In this article, we will discuss and preview some of the incredible advancements in the latest and greatest Data Center GPU from Nvidia: the Hopper series H100.
The content of this article is highly technical. We recommend this piece to readers experienced with both computer hardware and basic concepts in Deep Learning.
The NVIDIA H100 Tensor Core GPU represents a developmental step forward from the A100 in a number of key ways. In this section, we will break down some of these advancements in the context of Deep Learning utility.
To begin, the H100 has the second highest Peripheral Component Interconnect express (PCIe) card Memory Bandwidth, other than the more recent H200, of any commercially available GPU. At over 2 TB/s, the model is capable of loading and working with the largest datasets and models using its 80GB of VRAM at extremely high speeds. This gives the NVIDIA H100 exceptional performance, especially for large scale AI applications.

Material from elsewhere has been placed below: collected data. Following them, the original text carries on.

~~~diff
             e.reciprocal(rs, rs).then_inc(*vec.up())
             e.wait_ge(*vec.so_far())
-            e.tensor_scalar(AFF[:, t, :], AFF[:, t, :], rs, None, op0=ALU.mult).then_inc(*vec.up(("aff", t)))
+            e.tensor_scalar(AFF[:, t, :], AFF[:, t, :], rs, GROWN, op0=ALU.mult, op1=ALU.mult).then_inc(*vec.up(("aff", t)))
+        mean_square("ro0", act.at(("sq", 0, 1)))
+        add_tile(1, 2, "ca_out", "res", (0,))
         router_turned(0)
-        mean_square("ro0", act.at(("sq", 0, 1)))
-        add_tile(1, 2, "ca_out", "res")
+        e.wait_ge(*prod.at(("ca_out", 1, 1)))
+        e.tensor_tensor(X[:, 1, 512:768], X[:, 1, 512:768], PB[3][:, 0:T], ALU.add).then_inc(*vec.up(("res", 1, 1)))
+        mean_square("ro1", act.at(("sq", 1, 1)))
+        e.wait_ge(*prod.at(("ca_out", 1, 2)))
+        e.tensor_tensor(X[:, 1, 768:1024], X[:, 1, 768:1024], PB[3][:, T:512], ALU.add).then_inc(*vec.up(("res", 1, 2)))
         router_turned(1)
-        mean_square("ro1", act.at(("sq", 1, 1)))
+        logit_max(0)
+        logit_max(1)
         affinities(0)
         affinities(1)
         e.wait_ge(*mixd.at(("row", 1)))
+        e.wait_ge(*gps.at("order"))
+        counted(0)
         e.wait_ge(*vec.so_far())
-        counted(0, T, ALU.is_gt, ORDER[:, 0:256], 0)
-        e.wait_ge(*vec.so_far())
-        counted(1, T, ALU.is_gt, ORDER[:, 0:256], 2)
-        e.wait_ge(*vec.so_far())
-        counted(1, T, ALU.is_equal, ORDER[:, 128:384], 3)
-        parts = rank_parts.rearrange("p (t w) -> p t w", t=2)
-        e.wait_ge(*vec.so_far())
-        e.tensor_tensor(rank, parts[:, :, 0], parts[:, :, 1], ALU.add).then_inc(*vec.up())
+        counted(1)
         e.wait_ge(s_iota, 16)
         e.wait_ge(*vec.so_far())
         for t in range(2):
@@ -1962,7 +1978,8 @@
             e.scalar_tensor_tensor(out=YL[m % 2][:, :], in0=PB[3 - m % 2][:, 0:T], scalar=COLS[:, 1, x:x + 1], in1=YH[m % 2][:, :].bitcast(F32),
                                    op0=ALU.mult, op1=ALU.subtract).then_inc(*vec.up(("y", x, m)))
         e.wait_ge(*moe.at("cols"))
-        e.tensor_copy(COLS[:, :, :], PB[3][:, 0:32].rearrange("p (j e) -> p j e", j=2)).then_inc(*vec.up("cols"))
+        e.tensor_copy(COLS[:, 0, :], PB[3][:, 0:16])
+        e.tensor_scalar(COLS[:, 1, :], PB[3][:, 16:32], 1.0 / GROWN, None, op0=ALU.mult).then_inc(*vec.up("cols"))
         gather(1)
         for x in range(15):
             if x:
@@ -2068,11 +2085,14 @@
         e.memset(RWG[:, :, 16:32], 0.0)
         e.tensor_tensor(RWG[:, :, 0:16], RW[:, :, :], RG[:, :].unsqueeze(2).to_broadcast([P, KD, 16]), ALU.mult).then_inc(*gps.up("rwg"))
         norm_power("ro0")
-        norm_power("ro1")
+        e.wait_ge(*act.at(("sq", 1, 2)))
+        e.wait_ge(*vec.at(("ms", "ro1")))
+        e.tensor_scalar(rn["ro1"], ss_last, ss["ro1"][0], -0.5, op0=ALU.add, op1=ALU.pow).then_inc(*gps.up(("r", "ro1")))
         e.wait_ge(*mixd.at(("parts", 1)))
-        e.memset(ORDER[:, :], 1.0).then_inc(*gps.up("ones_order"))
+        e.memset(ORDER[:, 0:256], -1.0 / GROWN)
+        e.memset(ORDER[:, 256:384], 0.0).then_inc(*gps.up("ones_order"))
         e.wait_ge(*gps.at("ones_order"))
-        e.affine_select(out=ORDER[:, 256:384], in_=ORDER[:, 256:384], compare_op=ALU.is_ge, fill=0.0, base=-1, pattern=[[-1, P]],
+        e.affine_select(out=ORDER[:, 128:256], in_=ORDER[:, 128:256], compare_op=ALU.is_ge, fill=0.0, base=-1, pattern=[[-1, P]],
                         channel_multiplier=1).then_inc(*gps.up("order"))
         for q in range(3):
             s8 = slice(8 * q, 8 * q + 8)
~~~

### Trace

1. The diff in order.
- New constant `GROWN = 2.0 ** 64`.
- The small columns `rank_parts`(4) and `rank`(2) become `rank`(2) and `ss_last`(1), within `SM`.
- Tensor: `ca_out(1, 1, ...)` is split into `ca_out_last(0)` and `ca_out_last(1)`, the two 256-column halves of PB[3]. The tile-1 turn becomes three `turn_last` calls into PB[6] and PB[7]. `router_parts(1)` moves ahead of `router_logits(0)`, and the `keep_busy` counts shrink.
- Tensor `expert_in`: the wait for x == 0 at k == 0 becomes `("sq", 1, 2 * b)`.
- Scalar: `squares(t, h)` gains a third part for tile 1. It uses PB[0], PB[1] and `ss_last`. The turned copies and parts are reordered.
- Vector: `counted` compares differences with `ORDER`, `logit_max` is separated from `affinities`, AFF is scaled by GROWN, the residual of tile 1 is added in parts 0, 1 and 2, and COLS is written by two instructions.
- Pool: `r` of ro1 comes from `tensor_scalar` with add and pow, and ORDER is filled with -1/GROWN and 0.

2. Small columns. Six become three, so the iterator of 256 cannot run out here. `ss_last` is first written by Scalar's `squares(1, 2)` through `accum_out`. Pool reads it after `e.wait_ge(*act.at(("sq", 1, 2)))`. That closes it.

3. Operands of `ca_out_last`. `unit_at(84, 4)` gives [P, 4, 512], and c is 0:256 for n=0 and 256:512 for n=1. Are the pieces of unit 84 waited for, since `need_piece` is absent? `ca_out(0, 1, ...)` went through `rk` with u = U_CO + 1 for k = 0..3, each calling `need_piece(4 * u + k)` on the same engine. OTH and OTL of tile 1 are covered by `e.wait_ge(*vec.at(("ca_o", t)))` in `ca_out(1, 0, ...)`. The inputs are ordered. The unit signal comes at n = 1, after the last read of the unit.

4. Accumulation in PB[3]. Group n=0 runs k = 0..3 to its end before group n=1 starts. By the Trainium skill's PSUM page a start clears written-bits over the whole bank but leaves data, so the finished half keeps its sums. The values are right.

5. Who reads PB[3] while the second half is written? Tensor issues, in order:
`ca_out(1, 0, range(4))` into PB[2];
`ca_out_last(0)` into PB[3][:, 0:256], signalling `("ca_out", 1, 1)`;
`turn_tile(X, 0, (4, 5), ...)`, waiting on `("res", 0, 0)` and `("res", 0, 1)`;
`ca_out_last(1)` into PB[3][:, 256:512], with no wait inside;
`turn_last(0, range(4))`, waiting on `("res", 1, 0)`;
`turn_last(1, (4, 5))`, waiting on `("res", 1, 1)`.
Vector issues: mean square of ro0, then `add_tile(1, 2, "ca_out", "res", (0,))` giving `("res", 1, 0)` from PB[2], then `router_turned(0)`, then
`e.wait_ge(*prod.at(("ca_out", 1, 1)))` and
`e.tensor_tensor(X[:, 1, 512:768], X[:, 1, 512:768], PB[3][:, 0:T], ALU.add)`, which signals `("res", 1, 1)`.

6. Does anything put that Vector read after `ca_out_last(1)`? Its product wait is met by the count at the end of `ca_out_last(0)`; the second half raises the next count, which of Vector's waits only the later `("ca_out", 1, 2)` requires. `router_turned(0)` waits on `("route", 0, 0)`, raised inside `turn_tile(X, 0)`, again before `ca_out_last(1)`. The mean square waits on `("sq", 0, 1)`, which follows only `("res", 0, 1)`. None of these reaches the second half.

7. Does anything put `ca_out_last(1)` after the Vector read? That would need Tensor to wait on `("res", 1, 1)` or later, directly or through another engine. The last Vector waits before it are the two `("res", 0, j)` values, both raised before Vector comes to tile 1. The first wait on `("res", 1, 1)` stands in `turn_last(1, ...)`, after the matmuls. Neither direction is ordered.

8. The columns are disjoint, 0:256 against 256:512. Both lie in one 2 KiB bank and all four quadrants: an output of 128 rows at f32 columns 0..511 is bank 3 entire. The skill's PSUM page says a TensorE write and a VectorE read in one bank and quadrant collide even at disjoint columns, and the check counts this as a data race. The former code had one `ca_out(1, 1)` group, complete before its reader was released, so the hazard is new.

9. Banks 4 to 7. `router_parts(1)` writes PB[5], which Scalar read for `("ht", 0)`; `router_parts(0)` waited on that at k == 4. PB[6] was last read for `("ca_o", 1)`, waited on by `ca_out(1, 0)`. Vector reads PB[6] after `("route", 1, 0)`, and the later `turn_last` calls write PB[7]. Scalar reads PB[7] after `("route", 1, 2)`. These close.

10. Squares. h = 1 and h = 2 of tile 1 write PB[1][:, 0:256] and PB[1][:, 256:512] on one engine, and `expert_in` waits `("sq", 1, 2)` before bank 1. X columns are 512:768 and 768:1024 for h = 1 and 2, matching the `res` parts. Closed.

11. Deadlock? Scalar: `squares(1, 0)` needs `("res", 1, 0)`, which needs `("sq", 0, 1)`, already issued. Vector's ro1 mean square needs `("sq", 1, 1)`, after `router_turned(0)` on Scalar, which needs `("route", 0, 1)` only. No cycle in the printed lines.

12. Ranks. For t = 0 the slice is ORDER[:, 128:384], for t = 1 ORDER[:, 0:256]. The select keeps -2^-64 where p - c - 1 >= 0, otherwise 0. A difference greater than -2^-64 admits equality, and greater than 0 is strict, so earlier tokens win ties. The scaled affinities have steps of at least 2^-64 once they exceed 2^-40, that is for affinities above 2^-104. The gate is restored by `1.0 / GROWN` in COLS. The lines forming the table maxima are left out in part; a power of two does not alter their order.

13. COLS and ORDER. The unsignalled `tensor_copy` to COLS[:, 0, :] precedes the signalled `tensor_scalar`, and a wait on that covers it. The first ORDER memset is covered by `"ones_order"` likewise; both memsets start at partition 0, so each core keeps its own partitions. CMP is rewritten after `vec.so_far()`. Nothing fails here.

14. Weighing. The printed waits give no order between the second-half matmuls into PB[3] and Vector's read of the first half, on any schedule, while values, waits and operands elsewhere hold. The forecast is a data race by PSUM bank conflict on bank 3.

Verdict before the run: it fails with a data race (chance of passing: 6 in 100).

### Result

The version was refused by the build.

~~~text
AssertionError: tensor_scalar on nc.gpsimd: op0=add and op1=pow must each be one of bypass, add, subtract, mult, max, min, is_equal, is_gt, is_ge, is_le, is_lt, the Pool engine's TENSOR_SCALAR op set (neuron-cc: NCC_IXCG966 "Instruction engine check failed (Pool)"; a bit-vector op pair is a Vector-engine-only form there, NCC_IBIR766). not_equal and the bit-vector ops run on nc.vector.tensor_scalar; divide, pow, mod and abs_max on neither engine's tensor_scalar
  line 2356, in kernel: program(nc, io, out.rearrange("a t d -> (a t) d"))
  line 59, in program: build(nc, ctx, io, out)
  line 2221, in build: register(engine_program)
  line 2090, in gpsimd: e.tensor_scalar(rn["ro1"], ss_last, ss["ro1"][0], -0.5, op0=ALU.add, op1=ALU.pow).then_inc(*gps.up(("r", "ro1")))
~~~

This incredible throughput is made possible through the 4th generation Tensor Cores of the H100, which are an order of magnitude leap from older GPUs. The H100 features an impressive 640 Tensor Cores and 128 Ray Tracing Cores, which facilitates the high-speed data processing signature to the machine. These supplement the 14592 CUDA cores to achieve an incredible 26 teraFLOPS on full precision (fp64) procedures.

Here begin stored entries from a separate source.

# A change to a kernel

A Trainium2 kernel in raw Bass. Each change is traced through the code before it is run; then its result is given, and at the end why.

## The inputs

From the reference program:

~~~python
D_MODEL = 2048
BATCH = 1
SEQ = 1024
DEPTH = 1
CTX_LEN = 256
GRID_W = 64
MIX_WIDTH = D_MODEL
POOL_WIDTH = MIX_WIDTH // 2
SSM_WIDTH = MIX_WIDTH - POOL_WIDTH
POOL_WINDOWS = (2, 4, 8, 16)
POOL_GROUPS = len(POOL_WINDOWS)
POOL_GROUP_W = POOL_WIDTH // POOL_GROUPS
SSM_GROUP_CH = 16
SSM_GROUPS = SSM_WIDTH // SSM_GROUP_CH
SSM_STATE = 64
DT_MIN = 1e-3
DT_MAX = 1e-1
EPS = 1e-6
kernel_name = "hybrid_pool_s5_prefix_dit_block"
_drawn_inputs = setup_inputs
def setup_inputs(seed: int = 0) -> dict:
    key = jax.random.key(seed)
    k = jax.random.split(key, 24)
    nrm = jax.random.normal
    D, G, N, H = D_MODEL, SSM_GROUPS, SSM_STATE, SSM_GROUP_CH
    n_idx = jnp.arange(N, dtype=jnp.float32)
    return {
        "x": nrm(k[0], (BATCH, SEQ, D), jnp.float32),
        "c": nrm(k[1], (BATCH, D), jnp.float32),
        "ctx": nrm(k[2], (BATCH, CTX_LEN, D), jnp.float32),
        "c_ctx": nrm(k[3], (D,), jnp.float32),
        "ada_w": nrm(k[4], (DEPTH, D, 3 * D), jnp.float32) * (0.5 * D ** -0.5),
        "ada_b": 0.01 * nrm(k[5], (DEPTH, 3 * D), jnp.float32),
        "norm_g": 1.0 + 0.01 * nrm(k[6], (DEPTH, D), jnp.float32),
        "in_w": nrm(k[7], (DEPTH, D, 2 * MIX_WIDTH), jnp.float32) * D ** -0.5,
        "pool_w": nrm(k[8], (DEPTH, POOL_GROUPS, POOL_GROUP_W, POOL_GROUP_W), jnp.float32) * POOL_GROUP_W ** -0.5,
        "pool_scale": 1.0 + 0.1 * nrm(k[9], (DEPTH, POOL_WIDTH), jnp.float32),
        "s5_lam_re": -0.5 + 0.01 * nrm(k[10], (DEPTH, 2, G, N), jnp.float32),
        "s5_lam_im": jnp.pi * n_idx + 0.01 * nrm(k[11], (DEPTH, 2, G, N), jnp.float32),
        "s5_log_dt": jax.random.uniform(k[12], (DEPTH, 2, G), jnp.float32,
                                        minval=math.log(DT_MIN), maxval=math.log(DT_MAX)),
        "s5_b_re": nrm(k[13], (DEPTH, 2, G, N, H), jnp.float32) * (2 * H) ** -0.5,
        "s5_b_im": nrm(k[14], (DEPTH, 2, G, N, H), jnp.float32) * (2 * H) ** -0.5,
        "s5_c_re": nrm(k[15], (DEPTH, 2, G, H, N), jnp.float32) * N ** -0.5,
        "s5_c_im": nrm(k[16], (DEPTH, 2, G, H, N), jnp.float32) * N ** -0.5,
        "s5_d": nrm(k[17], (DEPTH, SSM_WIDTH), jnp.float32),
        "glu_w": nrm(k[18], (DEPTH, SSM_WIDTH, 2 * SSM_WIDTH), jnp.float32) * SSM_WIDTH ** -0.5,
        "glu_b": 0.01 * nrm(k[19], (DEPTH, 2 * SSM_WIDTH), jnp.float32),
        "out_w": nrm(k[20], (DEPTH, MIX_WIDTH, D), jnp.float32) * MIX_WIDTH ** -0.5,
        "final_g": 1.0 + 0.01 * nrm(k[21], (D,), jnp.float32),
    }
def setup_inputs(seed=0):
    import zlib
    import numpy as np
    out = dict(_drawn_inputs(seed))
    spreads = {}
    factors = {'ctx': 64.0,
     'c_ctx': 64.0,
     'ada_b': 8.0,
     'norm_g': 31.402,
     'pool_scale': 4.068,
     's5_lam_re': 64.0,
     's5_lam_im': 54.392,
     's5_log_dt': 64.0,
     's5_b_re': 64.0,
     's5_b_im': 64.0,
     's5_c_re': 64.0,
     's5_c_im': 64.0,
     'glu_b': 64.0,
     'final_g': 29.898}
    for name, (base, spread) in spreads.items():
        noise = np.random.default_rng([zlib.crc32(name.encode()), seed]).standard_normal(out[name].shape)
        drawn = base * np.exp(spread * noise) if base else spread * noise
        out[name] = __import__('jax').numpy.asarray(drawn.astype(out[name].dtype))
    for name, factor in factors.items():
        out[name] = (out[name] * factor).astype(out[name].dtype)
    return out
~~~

Furthermore, the NVIDIA H100 Tensor Core technology supports a broad range of math precisions, providing a single accelerator for every compute workload. The NVIDIA H100 PCIe supports double precision (FP64), single-precision (FP32), half precision (FP16), and integer (INT8) compute tasks” (Source).
There are a number of notable upgrades to the Hopper Microarchitecture, including improvements to the Tensor Core technology, the introduction of the Transformation Engine, and much more. Let’s look more closely at some of the more noticeable upgrades.
Arguably the most important update for Deep Learning or Artificial Intelligence users, the Fourth-Generation of Tensor Cores promises incredible acceleration of up to 60x for peak performance efficiency from the Ampere Tensor Core release. To achieve this, NVIDIA has released the Transformer Engine. The dedicated transformer engine is a core component of each Tensor Core designed to accelerate models built with the Transformer block in their architecture, allowing for computation to occur dynamically in mixed FP8 and FP16 formats.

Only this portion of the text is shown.